Ein um Machterhalt bangender König, ein mit dem Fresssack und Saufbold abhängender Kronprinz, Verschwörungen, blutige Schlachten, und alles in einer gewaltigen Sprache - Shakespeares Doppeldrama "Henry IV" (1597/98) traut man auf Anhieb keinem kleinen freien Haus zu. Diesen Zweifel hat der Pasinger Viel-Lärm-um-Nichts-Prinzipal Andreas Seyferth als Herausforderung genommen. Wer nicht unbedingt auf Regietheater und Aktualisierung steht, dem sei der von Theater-Co-Chefin Margrit Carls sprachlich flott heutig eingedampfter Historienkoloss zwischen hoher Machtpolitik und Falstaff'schem Lebenswitz im kleinkriminellen Schlaraffenwinkel empfohlen…

… Seyferths Schauspieler haben, was heute nicht selbstverständlich ist, eine exzellente Sprechtechnik: von Hubert Bail als Heinrich IV bis Hannes Berg als Sohn Hal – der auch den Wandel vom scheinbaren Hallodri zum verantwortungsbewussten Thronfolger glaubhaft darstellt.
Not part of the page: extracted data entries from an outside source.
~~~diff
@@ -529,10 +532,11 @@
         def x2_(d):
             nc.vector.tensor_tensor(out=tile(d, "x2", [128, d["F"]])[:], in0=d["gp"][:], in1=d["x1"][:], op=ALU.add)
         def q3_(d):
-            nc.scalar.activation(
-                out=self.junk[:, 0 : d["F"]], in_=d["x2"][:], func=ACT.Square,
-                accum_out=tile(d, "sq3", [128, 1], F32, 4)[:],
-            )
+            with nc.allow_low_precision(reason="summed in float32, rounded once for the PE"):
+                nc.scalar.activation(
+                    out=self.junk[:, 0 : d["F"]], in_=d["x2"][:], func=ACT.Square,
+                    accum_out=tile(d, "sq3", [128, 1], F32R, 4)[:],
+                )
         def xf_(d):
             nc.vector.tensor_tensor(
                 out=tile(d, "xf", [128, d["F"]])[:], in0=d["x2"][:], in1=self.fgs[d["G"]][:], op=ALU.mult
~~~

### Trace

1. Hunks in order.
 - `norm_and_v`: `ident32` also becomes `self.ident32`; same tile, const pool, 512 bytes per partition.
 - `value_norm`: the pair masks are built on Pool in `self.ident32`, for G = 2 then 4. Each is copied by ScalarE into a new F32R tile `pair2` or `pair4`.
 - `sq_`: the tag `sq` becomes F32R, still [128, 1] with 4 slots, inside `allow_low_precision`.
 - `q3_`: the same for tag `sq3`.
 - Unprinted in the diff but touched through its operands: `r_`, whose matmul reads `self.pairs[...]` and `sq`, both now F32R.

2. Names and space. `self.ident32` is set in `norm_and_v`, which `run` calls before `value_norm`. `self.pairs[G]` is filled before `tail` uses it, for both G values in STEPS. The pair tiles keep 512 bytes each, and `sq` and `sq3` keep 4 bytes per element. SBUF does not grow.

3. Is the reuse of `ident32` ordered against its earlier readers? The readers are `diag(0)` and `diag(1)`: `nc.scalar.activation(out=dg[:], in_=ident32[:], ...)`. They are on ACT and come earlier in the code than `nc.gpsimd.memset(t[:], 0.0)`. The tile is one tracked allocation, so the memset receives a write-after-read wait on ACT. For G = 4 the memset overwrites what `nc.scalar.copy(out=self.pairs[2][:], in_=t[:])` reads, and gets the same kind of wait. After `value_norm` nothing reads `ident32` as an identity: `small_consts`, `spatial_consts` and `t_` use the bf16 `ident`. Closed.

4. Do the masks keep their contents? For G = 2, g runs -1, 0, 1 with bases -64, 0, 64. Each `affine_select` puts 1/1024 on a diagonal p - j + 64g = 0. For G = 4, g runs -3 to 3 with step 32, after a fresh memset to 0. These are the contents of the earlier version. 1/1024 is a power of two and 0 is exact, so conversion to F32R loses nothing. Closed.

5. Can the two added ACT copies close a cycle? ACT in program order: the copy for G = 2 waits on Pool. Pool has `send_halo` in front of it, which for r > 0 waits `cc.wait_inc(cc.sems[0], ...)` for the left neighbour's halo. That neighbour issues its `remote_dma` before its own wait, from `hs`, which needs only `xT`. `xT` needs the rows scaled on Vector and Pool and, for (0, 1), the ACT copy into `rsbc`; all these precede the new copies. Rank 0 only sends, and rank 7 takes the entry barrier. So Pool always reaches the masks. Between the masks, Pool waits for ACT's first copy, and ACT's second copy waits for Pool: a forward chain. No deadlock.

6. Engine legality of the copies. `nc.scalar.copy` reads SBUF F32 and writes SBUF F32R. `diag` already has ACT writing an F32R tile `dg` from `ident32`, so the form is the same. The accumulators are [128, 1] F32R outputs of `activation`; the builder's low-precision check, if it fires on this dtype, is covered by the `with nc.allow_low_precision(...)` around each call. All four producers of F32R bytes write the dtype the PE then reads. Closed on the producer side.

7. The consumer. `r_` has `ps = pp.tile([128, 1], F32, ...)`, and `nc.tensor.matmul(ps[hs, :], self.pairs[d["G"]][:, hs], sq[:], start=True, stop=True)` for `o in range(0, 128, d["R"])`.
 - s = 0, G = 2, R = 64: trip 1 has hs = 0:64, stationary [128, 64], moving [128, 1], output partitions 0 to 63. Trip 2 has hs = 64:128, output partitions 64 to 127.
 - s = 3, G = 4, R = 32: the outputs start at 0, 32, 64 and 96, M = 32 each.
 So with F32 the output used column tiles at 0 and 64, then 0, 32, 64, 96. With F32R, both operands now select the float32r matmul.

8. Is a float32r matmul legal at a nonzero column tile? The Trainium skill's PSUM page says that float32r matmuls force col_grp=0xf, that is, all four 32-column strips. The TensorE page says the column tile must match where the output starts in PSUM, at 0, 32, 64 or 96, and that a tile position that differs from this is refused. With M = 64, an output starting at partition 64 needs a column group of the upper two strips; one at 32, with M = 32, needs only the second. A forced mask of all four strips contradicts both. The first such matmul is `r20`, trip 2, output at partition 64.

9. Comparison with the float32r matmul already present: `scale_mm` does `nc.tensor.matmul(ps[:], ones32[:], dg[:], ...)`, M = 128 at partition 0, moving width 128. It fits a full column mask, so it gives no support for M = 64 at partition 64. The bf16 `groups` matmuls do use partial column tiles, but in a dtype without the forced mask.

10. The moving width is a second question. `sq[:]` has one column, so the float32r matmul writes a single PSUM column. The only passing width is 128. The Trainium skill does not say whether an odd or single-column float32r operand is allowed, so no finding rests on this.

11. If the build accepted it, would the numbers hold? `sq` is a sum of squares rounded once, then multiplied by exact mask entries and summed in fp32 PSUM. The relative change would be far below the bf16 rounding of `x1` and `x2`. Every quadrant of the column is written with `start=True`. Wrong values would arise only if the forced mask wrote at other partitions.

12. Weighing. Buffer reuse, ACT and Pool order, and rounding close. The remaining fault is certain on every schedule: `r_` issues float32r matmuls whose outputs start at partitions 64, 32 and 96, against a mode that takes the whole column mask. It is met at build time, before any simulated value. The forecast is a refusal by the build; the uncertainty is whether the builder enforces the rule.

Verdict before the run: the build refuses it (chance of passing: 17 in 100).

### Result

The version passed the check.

Und bei den Falstaffianern flutschen nur so die humorvoll übersetzten zungenbrecherischen Schimpfwort-Kanonaden.

Joachim Bauer, mit behände getragener Falstaff-Fettschürze, ist ein wunderbar verschmitzter Überlebens-Lügner. Sven Schöcker gibt den überdreht hitzigen Verschwörer-Anführer Percy 'Heißsporn' wie auch eine schräge Hure Dolly. Auch Joachim Vollrath, Manuel Renken und Dave Wilcox stemmen mehrere Rollen. Und Trommelwirbel auf Blecheimern und mit kehligem Kampfgeschrei ausgeteilte Stockhiebe dienen bestens als Schlachtengetümmel.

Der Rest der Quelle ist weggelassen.